Among the species studied, none of the P. aeruginosa or Shigella species in our dataset were predicted to be auxotrophic, despite extensive reports for amino acid auxotrophy across P. aeruginosa strains isolated from cystic fibrosis patients and a predominant niacin auxotrophy in Shigella strains (3, 14). Instead, we found that CEGs were highly conserved. Niche adaptation through small-scale loss-of-function mutations has been observed in strains including P. aeruginosa and Shigella (52–54). This result emphasizes that, in order to study auxotrophy development in host-adapted strains, future efforts should expand our workflow for the prediction of bacterial nutrient requirements (which is currently limited to the identification of genetic lesions at the gene level) to account for smaller-scale deleterious mutations. Here, we do not attempt to predict pseudogenization events, as this would constitute an effort of its own. However, for proof of concept, we demonstrate one such analysis for the well-known case of niacin auxotrophy in Shigella, extending it to all strains in our dataset.
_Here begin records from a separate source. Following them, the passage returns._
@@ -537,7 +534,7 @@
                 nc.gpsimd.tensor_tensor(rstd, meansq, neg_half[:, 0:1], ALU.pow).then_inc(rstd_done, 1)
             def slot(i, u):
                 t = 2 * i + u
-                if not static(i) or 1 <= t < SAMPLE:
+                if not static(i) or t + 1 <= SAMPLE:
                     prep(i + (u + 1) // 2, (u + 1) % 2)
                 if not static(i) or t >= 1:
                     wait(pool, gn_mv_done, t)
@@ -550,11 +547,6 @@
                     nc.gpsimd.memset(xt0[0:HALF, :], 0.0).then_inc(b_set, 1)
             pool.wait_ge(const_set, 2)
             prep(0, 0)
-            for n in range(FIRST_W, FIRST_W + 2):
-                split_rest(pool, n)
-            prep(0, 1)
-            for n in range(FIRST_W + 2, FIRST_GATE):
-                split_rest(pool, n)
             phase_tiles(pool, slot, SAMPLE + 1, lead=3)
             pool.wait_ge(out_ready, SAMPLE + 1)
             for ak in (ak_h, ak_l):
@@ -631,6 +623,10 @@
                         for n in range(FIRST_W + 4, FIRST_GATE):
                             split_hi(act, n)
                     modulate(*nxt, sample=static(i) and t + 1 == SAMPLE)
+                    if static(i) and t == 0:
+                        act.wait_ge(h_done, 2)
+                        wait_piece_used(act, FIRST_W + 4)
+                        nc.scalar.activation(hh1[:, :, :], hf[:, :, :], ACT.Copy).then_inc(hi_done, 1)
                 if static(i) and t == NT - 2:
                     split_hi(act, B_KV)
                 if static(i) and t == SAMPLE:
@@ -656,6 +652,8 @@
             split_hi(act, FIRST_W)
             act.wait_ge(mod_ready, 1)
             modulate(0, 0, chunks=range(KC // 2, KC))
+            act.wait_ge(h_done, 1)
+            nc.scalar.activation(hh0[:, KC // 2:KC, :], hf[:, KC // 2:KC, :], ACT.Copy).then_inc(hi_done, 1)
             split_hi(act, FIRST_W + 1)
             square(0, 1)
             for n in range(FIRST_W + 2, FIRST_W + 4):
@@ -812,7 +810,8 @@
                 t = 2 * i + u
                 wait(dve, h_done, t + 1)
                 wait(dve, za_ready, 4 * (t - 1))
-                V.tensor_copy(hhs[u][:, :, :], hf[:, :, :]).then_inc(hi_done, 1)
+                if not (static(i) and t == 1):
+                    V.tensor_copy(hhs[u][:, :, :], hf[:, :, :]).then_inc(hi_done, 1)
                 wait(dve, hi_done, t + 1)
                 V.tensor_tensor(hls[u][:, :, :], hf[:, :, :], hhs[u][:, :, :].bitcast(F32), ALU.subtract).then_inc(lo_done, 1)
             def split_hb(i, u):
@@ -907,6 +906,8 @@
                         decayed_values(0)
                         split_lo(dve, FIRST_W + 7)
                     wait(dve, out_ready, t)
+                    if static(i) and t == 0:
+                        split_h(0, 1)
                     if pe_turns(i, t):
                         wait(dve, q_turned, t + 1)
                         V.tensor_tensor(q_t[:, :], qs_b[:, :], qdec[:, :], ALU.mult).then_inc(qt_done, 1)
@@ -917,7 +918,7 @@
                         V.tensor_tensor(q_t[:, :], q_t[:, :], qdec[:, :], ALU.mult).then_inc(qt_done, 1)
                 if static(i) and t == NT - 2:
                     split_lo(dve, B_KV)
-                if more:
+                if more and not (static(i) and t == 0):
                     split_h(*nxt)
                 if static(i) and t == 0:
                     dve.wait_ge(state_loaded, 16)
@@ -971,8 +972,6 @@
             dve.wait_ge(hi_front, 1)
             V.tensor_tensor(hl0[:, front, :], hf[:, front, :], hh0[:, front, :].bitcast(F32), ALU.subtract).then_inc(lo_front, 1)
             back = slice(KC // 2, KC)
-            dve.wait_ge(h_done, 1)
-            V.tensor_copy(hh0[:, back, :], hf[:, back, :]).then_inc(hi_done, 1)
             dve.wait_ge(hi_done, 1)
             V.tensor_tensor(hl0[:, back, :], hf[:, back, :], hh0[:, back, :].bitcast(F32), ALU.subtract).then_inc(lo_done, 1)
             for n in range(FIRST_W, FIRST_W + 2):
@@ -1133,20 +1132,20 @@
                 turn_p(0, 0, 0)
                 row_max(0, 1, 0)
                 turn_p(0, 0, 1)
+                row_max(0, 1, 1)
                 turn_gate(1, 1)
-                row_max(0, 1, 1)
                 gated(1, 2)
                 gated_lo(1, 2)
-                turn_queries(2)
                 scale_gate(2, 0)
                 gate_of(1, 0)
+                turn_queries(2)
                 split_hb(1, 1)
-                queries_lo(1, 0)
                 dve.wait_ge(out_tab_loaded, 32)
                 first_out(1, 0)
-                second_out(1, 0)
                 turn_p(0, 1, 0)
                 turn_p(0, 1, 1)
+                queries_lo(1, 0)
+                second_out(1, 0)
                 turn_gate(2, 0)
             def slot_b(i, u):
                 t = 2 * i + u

Causal loss of function mutations in nadB (including A28V, D218N, and G74E) and in nadA (including W299X, P219L, C128Y, C113A, C200A, C297A, and A111V) result in a niacin requirement in natural strains of E. coli, Shigella, and S. enterica (14, 43, 55). We searched our dataset for these mutations and found a total of 71 strains carrying at least one of the validated SNPs and/or an indel or deletion of more than 10 amino acids (which are likely to result in protein structural variations and which we assume to be deleterious) (56, 57). The affected species were Shigella flexneri, S. enterica, Shigella sonnei, E. coli, Shigella dysenteriae, Shigella boydii, Yersinia enterocolitica, Y. pestis, and Yersinia rohdei, and the SNPs found included A111V, C128Y, and P219L (nadA) and A28V and D218N (nadB). (Fig. 5A). Interestingly, subsets of deleterious mutations were restricted to different species. For example, C128Y and A111V mutations were restricted to S. flexneri strains, D218N and P219L were restricted to S. dysenteriae strains, and A28V was restricted to E. coli strains (Dataset S5). While the A111V mutation was initially described in S. enterica serovar Dublin, we only identify it here in strains of S. flexneri (55). Additionally, we observe 16 S. enterica serovar Enteritidis strains to carry large deletions in either nadA or nadB (or both in the case of 5 strains). These results demonstrate that convergent evolution may have led to loss of the nicotinate biosynthesis capability across species. That the deleterious mutations were maintained across descendants indicates that a niacin requirement confers a selective advantage, an observation which is also supported in Amino Acid and Vitamin Auxotrophies Confer a Fitness Advantage In Vivo.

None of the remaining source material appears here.